WHAT YOU HAVE TO DO ->
Where does the word "reductions" occur in the entries below? Copy every line that has it.

DATA SUPPLIED ->
=== Begin Enclosure ===
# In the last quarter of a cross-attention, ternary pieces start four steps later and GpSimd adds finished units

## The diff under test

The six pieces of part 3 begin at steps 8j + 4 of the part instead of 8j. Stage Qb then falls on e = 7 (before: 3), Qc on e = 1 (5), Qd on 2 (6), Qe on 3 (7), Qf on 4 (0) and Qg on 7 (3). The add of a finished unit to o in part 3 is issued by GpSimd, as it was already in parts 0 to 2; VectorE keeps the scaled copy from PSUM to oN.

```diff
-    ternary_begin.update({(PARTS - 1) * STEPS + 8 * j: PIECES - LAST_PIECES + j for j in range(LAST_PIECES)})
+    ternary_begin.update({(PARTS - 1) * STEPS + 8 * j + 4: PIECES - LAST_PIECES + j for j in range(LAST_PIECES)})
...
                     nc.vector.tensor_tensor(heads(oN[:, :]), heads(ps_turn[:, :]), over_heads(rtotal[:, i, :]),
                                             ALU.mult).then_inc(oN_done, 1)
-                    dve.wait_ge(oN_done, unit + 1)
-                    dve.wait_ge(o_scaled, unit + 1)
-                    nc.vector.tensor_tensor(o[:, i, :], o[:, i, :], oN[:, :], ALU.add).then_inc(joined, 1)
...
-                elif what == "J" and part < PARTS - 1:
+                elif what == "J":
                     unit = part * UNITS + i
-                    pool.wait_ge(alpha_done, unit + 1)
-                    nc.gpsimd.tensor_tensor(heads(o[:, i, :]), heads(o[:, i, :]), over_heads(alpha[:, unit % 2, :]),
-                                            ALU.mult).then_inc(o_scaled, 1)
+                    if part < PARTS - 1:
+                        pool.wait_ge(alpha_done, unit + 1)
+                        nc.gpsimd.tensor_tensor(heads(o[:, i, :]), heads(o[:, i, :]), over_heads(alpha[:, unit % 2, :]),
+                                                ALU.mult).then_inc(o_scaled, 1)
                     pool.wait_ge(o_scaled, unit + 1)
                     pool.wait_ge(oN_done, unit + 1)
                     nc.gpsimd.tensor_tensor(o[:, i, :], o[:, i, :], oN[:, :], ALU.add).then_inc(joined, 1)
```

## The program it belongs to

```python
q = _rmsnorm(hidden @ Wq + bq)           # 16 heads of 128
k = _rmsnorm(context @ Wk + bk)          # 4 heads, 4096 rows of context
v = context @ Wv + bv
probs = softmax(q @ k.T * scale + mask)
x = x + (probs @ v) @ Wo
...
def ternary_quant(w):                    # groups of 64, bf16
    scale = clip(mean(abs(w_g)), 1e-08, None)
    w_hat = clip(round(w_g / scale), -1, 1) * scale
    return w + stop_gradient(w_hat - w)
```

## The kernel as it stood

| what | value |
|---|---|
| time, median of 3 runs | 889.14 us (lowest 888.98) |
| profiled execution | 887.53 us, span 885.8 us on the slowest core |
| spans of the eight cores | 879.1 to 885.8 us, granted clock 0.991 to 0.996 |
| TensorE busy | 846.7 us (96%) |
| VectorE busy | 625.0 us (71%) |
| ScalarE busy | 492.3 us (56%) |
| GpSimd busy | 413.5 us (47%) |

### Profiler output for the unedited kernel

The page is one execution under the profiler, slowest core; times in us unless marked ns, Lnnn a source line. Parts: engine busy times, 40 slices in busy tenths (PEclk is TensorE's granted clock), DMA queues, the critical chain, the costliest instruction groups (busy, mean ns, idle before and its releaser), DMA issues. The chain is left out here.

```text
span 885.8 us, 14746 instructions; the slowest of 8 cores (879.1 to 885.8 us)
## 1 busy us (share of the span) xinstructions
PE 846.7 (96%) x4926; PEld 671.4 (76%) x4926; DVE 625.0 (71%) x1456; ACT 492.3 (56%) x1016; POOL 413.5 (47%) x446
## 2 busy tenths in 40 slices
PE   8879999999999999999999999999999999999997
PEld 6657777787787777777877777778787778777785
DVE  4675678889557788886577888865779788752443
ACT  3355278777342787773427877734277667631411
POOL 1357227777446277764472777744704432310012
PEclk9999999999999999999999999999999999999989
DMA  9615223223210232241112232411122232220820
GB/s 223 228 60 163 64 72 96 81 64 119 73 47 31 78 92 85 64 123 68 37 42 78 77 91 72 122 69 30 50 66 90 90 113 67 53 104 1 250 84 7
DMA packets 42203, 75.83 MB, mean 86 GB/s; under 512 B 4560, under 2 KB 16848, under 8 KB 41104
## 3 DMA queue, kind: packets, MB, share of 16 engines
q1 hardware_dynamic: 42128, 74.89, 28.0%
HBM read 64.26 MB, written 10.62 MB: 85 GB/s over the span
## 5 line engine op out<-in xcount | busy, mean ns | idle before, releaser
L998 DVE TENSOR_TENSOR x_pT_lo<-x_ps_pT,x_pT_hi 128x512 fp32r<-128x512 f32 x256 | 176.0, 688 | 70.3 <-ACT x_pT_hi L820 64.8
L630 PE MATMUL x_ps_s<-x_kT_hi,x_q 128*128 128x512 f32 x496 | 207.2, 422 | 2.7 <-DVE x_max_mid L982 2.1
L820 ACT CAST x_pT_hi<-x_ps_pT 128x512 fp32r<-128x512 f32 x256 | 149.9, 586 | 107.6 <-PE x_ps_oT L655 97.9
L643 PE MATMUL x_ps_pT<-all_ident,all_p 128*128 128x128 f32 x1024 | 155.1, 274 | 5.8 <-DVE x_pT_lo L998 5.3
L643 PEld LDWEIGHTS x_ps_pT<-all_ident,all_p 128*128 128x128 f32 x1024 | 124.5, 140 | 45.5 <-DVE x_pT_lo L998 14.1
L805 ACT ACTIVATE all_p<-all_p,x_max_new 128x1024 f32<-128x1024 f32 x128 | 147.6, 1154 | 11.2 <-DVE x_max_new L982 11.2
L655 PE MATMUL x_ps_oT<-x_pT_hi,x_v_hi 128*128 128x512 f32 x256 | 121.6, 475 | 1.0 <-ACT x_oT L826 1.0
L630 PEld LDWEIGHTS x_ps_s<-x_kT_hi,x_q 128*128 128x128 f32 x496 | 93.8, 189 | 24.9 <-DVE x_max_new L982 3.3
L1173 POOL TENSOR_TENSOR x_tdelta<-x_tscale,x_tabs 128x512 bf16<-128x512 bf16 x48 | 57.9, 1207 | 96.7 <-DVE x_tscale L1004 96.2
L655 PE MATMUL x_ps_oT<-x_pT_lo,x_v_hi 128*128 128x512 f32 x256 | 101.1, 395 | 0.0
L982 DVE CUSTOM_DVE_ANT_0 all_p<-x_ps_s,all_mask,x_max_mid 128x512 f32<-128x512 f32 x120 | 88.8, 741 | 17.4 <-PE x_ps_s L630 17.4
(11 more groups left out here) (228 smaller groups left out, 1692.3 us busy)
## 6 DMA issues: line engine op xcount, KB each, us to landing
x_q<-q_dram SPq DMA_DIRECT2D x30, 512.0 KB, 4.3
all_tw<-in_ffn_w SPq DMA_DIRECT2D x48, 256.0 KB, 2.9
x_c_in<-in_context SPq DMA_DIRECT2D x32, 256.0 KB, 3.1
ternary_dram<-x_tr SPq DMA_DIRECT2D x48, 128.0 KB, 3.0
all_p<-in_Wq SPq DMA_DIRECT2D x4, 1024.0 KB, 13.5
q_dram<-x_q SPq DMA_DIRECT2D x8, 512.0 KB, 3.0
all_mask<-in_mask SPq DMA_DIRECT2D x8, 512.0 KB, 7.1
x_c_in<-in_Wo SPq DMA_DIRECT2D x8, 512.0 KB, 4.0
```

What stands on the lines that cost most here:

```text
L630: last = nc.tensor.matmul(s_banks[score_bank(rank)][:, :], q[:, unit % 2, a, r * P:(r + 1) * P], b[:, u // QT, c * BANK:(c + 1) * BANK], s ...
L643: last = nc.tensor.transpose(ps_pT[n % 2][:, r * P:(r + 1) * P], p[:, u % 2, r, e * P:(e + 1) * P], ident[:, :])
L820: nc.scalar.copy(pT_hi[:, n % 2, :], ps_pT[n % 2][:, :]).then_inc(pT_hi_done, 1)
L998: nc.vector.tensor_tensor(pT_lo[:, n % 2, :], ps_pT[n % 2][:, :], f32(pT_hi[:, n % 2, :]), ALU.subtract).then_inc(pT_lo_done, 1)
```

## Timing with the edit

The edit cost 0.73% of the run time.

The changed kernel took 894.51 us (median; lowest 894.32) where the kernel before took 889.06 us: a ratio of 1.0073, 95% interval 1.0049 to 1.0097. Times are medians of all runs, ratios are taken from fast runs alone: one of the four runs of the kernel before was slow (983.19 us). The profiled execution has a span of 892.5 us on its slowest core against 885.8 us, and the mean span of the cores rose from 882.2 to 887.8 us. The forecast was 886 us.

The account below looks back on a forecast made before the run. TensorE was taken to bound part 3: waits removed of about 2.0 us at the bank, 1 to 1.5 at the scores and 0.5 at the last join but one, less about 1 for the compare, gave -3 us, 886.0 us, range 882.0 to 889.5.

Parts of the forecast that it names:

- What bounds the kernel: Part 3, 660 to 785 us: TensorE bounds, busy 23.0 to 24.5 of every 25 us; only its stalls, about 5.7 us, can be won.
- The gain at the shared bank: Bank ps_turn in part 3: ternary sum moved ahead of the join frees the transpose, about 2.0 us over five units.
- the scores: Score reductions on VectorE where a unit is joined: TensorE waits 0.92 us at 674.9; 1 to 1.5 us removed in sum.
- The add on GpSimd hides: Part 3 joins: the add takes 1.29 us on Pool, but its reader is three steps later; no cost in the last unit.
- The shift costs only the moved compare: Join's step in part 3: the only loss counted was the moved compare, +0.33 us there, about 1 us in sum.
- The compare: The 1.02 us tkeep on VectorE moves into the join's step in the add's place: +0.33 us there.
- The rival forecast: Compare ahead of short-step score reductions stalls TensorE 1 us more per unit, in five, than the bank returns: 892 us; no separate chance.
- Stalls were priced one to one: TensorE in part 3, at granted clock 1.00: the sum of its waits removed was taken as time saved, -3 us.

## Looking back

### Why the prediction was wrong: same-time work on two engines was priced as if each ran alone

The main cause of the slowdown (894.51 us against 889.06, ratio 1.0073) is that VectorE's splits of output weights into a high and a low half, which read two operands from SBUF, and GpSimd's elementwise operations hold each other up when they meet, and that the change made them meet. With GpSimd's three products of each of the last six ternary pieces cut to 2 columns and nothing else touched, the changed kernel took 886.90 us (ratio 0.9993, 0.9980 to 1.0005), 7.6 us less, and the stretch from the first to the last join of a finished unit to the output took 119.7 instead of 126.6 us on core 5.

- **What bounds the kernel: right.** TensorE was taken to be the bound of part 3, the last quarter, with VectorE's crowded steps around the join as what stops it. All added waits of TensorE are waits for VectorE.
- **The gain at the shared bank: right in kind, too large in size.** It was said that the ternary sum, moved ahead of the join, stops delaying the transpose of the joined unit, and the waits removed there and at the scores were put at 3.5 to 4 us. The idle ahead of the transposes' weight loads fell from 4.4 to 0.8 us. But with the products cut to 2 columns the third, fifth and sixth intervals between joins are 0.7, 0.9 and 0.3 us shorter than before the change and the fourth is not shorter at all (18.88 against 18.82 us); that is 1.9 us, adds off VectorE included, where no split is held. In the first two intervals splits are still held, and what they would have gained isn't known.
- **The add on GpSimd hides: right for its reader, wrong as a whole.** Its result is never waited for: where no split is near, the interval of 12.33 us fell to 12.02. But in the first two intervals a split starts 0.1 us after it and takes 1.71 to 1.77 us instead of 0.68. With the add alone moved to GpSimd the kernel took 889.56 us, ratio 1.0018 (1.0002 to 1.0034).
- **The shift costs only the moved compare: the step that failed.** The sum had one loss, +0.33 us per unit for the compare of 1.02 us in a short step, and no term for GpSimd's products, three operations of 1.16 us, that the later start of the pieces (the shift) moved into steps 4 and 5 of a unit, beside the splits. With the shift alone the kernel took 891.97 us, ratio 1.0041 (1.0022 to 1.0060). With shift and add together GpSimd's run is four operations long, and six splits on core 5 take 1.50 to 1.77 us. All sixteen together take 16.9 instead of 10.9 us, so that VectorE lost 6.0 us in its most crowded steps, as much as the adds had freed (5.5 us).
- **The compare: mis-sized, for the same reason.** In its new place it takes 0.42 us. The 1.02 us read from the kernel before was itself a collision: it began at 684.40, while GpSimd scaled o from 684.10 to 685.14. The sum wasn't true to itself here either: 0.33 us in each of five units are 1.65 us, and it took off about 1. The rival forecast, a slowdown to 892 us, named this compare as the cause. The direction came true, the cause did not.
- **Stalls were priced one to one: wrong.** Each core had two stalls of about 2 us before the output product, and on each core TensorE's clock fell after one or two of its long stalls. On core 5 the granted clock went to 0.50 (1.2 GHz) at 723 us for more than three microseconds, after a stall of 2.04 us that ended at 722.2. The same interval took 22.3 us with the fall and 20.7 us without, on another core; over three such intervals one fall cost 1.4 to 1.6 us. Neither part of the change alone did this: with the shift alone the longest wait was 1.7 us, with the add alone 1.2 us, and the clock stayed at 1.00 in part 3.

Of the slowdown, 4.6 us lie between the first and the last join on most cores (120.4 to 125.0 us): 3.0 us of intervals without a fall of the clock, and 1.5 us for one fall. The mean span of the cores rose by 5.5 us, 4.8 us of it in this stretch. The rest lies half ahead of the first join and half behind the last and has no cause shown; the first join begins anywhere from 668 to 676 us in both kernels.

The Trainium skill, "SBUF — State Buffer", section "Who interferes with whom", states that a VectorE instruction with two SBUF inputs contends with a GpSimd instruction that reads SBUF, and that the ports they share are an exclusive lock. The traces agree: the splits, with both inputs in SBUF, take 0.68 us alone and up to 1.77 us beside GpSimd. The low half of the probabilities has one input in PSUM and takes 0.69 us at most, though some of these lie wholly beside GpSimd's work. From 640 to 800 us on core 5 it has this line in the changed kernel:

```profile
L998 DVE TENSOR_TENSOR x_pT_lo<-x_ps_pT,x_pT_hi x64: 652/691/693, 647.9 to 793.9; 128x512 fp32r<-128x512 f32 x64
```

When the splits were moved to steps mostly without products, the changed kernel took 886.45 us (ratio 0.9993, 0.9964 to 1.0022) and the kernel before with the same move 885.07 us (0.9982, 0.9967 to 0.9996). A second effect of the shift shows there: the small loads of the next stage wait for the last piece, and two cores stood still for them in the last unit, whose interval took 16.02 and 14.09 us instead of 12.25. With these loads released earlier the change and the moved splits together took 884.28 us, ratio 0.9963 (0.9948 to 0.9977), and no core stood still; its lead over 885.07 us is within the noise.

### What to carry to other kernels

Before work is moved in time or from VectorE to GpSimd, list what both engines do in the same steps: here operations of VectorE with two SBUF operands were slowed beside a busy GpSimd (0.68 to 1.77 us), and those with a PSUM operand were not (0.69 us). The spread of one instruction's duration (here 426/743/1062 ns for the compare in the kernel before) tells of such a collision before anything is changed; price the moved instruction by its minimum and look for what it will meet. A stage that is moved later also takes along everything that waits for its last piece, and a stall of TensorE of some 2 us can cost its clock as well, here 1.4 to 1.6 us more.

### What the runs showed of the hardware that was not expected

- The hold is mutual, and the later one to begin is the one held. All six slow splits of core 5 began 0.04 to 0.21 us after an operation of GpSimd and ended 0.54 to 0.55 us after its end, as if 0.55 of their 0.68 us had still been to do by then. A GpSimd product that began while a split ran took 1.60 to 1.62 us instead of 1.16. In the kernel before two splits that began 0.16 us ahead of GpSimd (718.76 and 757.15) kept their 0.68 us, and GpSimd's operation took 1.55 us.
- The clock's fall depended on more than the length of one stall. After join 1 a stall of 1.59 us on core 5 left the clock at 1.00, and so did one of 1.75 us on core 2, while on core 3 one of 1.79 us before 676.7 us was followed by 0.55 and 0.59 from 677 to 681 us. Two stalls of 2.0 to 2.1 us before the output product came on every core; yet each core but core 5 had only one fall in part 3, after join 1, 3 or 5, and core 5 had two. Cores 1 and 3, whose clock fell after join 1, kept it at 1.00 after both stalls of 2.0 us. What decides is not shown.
=== End Enclosure ===
PROBLEM SOLUTION ->
- the scores: Score reductions on VectorE where a unit is joined: TensorE waits 0.92 us at 674.9; 1 to 1.5 us removed in sum.
- The rival forecast: Compare ahead of short-step score reductions stalls TensorE 1 us more per unit, in five, than the bank returns: 892 us; no separate chance.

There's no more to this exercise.